I have allowed my first ever reading of SM Stirling's On The Oceans Of Eternity to be interrupted by rereading a bunch of Poul Anderson stuff. Nothing particularly wrong with that. I hope that the blog remains fresh because I am always taking a fresh approach to whichever work I am currently rereading, not plodding systematically through each series in turn. We can dip in and out of Anderson's Technic History without rereading it from "The Saturn Game" to "Starfog." (And who would have guessed that those two stories were the first and forty third installments of a single series?)

However, I am finding it hard to pick up one or two of the narrative threads. What had Raupasha done to annoy Kashtiliash? I have flicked back through the text but not found it yet. Meanwhile, Brigadier Kenneth Hollard's audience with Kashtiliash demonstrate how allies should negotiate. There are common interests and mutual respect but also, crucially, strength on both sides. Hollard is able, indeed obliged, to tell Kashtiliash that he may exile but must not kill Raupasha because she is under the protection of the Republic.

By contrast, personal relationships between William Walker's followers are, as we expect, dreadful. Odikweos (Odysseus) swears by the Kindly Ones (another Neil Gaiman connection) that he will kill Alice Hong if he can. Let me guess now that that is how she is going to die...

Had the Furies been renamed the Kindly Ones that far back?

Wednesday, 17 February 2021

So Many Years Ago

See A Four Stage Literary Progression.

An author of a popular fictional series presses buttons by referring to earlier episodes. Characters and readers reminisce. (Alan Moore did this big time in his "last Superman story." See Life And Art II.)

When, in A Knight Of Ghosts And Shadows, I, Dominic Flandry is reminded of:

"...Persis d'Io as she had been when she and Flandry said farewell on a planet now destroyed..." (p. 344)

- this refers to Ensign Flandry, the first Flandry novel.

When we are told that Persis had never recontacted Flandry, not even when he:

"...well-nigh singlehanded put down the barbarians of Scotha and was knighted for it..." (p. 346)

-this refers to "Tiger By The Tail," the first published Flandry episode.

Let me conclude this post with two similar examples from Ian Fleming, then a peculiar one.

"'Remember that Moonraker job I was on a few years back?'"
-Ian Fleming, Thunderball (London, 1961), 17, p. 141.

Bond remembers:

"...the great battle across the baize he had had with Le Chiffre so many years ago."
-Ian Fleming, On Her Majesty's Secret Service (London, 1965), 2, p. 21.
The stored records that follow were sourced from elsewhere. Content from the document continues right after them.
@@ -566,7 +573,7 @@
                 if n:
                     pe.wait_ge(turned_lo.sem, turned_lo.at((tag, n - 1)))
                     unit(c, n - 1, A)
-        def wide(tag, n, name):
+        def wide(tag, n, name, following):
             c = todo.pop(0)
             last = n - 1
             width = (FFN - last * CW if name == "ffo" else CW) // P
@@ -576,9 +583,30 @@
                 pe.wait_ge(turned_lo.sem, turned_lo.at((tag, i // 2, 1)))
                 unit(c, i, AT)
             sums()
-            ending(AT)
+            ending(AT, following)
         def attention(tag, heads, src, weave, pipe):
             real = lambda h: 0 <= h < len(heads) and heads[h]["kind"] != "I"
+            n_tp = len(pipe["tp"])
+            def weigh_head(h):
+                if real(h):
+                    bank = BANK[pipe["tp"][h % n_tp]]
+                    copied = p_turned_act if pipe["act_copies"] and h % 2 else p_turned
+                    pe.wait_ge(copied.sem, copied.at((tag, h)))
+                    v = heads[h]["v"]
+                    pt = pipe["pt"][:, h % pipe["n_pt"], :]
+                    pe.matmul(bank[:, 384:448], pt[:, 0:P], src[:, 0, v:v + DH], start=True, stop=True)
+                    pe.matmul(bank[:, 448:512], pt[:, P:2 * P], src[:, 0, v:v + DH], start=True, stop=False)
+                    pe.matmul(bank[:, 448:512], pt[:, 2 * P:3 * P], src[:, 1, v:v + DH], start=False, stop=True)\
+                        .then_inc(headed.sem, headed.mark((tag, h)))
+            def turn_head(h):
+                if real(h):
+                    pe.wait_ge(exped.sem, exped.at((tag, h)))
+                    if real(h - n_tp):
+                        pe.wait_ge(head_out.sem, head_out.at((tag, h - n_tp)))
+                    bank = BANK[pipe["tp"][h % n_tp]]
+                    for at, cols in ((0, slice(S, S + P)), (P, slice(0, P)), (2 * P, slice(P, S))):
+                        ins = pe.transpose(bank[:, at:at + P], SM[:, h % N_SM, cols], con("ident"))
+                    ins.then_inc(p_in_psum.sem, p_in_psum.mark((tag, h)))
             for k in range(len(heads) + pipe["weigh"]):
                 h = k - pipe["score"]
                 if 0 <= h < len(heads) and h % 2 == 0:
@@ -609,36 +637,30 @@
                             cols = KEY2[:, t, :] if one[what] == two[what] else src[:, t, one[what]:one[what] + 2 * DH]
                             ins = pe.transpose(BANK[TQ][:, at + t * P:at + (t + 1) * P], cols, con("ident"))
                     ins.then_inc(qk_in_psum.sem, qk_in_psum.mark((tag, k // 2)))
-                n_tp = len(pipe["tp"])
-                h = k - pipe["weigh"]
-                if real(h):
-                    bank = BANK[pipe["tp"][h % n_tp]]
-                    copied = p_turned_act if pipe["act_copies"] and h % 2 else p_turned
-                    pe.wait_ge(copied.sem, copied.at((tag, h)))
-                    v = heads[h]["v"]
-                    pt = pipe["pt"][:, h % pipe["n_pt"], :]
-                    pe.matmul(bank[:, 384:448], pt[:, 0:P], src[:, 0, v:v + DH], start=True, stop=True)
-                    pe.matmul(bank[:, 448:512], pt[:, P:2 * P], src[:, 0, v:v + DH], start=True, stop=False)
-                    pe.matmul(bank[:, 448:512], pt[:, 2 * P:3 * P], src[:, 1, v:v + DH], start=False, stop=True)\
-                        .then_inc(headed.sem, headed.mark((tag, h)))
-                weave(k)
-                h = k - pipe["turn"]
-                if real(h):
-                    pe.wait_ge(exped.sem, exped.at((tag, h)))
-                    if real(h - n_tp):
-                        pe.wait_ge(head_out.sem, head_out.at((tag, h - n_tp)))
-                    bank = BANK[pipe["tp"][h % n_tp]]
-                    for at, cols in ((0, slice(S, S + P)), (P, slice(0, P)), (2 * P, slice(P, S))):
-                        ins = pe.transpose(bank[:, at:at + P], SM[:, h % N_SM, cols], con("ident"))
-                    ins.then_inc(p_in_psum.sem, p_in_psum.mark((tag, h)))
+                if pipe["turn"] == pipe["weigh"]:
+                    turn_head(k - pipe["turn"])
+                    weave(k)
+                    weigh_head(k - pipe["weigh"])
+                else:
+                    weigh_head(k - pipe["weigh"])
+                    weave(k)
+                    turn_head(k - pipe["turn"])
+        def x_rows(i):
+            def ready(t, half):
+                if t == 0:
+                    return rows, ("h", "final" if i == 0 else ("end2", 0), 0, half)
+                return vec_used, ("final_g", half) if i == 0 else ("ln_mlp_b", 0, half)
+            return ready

A few years, so many years - but we are not told how many. Fictional time can be more fluid than real time. We can check the precise year of publication for each volume. In Royale-les-Eaux, Bond also visits the grave of "Vesper Lynd. RIP." (ibid.) Le Chiffre and Vesper are, respectively, the villain and heroine of the first James Bond novel, Casino Royale.

I have referred before to the haunting ending of Alice In Wonderland which refers to this work itself as a tale of long ago.